● **Records contained in a dataset**:
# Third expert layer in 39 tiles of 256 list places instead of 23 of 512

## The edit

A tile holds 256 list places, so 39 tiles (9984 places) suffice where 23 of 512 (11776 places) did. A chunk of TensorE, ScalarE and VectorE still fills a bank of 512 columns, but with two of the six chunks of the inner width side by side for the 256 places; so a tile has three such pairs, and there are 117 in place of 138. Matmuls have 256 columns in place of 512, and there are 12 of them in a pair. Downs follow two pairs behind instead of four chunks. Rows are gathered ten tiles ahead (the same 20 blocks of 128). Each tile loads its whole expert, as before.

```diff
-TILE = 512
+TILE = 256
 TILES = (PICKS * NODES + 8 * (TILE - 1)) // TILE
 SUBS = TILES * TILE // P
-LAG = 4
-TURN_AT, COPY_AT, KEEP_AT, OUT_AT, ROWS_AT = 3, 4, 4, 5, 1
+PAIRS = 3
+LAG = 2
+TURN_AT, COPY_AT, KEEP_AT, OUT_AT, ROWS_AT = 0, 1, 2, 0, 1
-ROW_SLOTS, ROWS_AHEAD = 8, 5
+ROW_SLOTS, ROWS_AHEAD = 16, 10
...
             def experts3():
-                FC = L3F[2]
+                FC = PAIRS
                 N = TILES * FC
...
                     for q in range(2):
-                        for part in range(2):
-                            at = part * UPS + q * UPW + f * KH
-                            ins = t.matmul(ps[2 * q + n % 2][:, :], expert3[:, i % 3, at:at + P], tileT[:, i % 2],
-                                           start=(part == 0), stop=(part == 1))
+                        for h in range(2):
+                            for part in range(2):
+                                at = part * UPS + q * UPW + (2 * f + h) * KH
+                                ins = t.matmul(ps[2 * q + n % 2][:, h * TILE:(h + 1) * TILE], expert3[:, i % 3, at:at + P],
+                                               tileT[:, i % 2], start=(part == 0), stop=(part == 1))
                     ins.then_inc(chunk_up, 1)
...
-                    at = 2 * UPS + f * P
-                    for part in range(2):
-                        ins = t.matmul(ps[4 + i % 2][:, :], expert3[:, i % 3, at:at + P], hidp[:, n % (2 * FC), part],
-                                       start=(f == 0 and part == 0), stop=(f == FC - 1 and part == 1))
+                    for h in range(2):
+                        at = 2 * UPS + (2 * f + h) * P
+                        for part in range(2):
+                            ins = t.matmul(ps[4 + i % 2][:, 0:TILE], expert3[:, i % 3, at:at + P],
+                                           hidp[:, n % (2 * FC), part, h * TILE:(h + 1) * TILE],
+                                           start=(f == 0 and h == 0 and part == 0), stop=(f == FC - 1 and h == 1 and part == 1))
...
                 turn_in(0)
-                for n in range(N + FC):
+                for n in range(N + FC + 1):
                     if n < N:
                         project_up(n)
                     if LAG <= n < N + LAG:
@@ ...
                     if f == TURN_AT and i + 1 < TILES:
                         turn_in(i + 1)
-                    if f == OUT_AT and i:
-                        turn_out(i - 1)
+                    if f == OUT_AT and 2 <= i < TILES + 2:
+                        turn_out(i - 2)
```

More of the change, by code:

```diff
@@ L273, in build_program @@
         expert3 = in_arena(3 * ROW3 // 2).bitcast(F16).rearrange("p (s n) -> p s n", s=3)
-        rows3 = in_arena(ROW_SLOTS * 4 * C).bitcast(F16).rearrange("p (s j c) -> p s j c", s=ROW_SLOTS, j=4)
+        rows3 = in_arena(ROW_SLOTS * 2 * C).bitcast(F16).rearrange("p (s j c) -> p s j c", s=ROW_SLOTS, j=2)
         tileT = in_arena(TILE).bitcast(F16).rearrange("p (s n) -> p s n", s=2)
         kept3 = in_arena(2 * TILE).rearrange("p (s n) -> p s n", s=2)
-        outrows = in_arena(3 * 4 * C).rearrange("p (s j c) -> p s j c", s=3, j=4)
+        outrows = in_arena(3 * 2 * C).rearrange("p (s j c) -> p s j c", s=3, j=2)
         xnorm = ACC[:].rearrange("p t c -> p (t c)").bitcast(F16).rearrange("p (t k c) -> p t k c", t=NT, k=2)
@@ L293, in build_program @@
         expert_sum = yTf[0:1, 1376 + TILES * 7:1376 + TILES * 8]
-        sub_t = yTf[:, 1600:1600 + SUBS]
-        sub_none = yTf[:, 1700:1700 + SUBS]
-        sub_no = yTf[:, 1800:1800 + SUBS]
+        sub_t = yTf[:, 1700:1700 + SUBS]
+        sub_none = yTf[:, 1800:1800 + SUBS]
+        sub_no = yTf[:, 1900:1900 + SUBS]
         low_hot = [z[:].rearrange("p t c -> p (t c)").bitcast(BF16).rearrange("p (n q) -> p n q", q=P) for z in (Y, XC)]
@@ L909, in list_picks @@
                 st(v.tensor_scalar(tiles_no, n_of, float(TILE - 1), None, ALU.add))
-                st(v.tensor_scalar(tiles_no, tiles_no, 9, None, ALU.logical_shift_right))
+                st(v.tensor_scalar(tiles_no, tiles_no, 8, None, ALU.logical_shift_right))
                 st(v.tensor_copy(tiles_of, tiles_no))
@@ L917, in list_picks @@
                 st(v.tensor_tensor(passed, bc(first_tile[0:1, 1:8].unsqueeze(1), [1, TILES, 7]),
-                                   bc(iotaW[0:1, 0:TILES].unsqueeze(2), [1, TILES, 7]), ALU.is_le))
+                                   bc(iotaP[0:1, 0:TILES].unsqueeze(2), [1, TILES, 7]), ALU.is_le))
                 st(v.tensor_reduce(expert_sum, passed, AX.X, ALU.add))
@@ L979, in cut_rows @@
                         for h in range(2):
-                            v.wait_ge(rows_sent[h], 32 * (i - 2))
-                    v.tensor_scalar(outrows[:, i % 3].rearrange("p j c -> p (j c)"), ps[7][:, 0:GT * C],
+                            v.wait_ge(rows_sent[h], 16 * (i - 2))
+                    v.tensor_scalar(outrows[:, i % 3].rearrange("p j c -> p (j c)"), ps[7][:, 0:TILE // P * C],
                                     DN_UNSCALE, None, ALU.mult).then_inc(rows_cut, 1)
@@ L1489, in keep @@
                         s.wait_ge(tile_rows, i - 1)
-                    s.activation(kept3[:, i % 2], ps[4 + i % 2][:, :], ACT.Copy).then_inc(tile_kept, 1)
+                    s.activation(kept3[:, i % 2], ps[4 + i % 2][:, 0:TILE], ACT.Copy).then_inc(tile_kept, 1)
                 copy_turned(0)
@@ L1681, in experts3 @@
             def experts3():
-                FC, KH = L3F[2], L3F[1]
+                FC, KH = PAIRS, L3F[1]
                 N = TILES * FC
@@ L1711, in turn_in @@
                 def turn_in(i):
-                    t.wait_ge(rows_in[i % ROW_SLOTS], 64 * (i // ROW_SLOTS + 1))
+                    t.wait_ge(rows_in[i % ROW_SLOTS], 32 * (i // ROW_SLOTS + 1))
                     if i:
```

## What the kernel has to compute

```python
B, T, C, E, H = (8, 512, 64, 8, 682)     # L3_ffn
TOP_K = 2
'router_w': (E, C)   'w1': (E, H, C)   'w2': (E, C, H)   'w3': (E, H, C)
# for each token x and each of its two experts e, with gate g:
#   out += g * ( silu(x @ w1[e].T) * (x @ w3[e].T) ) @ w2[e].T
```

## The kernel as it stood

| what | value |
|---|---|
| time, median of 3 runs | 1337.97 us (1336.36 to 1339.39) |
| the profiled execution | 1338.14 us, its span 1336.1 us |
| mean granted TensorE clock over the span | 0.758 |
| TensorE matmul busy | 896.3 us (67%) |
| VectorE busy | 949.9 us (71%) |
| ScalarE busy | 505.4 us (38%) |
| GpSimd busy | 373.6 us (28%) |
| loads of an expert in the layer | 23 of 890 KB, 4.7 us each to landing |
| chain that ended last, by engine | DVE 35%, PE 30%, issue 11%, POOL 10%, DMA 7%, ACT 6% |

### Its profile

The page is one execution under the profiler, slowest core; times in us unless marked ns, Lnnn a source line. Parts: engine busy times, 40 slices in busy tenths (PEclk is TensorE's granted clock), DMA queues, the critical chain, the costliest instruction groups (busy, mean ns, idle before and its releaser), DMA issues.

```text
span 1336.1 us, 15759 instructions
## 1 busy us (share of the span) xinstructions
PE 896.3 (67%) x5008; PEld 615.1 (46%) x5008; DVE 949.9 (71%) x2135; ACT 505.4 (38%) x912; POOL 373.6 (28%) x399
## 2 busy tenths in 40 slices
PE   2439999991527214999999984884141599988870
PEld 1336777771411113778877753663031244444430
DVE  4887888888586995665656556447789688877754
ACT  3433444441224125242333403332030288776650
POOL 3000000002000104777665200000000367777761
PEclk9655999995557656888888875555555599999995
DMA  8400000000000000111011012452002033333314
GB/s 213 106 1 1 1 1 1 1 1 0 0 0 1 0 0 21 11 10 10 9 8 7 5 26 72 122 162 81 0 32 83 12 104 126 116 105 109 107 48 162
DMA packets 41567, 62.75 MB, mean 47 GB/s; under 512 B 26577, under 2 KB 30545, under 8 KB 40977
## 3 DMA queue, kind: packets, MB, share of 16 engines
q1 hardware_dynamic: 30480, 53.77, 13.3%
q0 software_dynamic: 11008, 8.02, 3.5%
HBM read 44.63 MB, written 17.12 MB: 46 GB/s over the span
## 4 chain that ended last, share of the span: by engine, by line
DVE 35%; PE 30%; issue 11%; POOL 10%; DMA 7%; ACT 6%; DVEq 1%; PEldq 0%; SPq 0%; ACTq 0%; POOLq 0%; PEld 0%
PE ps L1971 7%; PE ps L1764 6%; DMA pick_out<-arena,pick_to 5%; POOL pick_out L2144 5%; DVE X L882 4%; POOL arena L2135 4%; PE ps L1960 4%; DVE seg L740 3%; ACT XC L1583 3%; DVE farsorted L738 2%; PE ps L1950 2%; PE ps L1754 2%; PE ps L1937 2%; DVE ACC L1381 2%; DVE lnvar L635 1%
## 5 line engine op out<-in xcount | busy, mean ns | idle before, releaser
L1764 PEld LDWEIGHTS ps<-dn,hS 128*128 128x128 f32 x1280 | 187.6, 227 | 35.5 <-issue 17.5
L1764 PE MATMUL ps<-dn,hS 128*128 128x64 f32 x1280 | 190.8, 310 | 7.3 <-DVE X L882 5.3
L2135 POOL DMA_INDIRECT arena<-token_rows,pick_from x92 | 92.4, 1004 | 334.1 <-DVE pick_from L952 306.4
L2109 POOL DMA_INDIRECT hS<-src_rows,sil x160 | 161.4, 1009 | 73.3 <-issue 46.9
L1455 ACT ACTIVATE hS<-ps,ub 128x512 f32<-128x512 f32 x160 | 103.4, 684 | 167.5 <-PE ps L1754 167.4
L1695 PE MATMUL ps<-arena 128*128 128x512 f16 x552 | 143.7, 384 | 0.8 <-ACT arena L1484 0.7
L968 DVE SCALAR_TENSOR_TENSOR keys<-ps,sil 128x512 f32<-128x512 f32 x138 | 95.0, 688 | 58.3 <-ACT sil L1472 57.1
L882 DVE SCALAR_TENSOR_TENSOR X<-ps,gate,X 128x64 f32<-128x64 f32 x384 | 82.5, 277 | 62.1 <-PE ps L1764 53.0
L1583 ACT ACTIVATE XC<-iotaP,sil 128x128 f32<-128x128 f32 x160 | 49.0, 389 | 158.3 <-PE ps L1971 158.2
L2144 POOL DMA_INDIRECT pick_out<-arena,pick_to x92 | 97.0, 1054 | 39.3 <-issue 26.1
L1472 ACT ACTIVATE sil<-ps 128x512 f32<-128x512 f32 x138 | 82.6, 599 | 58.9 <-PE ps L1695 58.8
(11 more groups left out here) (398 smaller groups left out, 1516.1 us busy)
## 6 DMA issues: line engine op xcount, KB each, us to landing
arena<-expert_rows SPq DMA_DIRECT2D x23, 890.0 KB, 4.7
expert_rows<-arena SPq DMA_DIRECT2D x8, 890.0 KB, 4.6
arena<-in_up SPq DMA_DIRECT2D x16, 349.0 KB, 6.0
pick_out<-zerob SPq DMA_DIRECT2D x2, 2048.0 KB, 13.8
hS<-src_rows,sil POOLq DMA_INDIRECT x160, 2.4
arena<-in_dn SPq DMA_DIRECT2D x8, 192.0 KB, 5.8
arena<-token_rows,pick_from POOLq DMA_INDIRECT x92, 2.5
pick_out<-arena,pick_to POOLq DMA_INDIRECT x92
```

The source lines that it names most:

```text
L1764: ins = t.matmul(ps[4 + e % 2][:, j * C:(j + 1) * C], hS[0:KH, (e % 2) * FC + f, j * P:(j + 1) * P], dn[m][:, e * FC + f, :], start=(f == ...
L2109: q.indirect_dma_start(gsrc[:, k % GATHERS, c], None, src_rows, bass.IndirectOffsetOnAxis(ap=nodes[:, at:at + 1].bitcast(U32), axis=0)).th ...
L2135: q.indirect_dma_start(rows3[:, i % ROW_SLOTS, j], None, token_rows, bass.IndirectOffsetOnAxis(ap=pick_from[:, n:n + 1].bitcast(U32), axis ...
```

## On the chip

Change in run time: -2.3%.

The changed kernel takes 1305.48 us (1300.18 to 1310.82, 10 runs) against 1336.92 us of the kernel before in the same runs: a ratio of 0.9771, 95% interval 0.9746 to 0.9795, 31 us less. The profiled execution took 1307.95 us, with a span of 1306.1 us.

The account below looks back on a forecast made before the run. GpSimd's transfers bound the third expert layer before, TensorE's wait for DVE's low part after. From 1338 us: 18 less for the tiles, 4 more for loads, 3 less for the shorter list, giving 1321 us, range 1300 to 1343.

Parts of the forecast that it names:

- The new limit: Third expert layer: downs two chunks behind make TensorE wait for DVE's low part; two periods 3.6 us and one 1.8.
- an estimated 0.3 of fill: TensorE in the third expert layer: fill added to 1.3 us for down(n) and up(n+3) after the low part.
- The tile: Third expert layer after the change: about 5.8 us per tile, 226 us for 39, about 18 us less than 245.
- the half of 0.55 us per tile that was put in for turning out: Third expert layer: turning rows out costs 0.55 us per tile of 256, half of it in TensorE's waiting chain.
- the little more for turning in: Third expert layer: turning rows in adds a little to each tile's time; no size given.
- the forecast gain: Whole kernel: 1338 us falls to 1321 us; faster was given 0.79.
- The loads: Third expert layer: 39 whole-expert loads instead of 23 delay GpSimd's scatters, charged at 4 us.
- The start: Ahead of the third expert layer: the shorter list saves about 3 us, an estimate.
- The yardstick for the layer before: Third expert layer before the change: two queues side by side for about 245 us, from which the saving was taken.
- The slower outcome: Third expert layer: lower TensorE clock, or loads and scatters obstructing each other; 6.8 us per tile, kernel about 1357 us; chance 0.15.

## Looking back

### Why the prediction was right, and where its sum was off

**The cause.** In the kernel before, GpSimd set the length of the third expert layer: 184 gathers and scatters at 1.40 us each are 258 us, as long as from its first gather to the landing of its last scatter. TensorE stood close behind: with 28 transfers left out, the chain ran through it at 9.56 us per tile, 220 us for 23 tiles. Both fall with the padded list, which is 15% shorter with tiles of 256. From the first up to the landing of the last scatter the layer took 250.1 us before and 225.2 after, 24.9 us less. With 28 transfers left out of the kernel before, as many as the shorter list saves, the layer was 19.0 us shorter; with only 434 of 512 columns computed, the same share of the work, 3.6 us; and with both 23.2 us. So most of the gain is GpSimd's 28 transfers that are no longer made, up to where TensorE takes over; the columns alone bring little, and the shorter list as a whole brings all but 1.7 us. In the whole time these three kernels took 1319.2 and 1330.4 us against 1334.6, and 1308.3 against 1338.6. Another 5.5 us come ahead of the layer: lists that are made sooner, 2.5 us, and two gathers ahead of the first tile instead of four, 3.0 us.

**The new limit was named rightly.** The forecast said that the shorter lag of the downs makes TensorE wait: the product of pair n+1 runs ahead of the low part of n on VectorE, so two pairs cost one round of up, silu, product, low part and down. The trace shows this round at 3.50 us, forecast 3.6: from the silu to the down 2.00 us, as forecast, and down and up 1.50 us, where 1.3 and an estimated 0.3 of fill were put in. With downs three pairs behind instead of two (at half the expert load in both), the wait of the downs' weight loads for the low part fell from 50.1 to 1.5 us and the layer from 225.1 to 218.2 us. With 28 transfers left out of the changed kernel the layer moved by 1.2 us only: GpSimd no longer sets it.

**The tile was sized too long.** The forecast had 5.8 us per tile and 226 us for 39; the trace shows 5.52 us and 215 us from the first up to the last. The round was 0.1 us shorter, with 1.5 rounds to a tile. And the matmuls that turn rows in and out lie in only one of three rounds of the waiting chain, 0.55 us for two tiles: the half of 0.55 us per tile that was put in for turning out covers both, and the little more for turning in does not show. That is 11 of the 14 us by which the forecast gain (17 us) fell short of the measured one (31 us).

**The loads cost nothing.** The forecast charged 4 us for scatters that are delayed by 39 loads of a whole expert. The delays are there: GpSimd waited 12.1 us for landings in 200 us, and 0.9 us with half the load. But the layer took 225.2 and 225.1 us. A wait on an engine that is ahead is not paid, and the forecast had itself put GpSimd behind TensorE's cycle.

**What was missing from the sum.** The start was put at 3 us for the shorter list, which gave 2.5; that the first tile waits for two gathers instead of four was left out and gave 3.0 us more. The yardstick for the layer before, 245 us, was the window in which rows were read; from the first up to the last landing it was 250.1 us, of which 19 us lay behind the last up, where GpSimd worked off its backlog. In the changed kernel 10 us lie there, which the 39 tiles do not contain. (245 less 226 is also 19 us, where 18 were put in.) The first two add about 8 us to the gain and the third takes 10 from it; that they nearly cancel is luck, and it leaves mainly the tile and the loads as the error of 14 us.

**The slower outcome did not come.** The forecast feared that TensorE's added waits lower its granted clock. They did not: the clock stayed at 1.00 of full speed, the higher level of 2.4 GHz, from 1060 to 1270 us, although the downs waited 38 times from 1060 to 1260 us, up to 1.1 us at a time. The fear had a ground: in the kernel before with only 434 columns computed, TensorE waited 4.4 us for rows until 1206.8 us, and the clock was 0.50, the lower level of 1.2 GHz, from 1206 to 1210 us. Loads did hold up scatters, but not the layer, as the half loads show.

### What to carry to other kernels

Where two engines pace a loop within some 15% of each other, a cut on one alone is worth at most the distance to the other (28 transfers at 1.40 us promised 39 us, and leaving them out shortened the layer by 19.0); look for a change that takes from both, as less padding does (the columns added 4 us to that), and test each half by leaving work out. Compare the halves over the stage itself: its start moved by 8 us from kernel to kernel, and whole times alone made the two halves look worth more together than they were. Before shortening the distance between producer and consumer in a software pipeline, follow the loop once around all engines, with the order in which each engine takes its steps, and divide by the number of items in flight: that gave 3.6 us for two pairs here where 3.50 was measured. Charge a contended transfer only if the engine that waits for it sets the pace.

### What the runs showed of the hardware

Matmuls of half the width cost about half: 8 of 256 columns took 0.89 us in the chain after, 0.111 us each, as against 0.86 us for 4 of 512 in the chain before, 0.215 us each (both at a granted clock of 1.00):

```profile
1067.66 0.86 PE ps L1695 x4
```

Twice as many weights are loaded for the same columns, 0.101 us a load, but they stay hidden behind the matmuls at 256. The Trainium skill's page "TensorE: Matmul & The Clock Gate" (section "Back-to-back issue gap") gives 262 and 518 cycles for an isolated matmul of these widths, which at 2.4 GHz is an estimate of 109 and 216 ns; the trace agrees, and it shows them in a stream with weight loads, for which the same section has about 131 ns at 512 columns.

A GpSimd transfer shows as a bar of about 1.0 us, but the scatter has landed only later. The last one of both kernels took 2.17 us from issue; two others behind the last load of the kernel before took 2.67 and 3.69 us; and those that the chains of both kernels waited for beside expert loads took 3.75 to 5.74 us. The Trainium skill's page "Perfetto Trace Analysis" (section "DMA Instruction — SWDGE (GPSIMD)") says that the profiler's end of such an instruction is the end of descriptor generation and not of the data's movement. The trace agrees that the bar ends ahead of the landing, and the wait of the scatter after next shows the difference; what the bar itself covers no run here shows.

● **TASK OBJECTIVE**:
In the entries above, copy each line that contains the string "bass".

● **RESULT BELOW**:
L2109: q.indirect_dma_start(gsrc[:, k % GATHERS, c], None, src_rows, bass.IndirectOffsetOnAxis(ap=nodes[:, at:at + 1].bitcast(U32), axis=0)).th ...
L2135: q.indirect_dma_start(rows3[:, i % ROW_SLOTS, j], None, token_rows, bass.IndirectOffsetOnAxis(ap=pick_from[:, n:n + 1].bitcast(U32), axis ...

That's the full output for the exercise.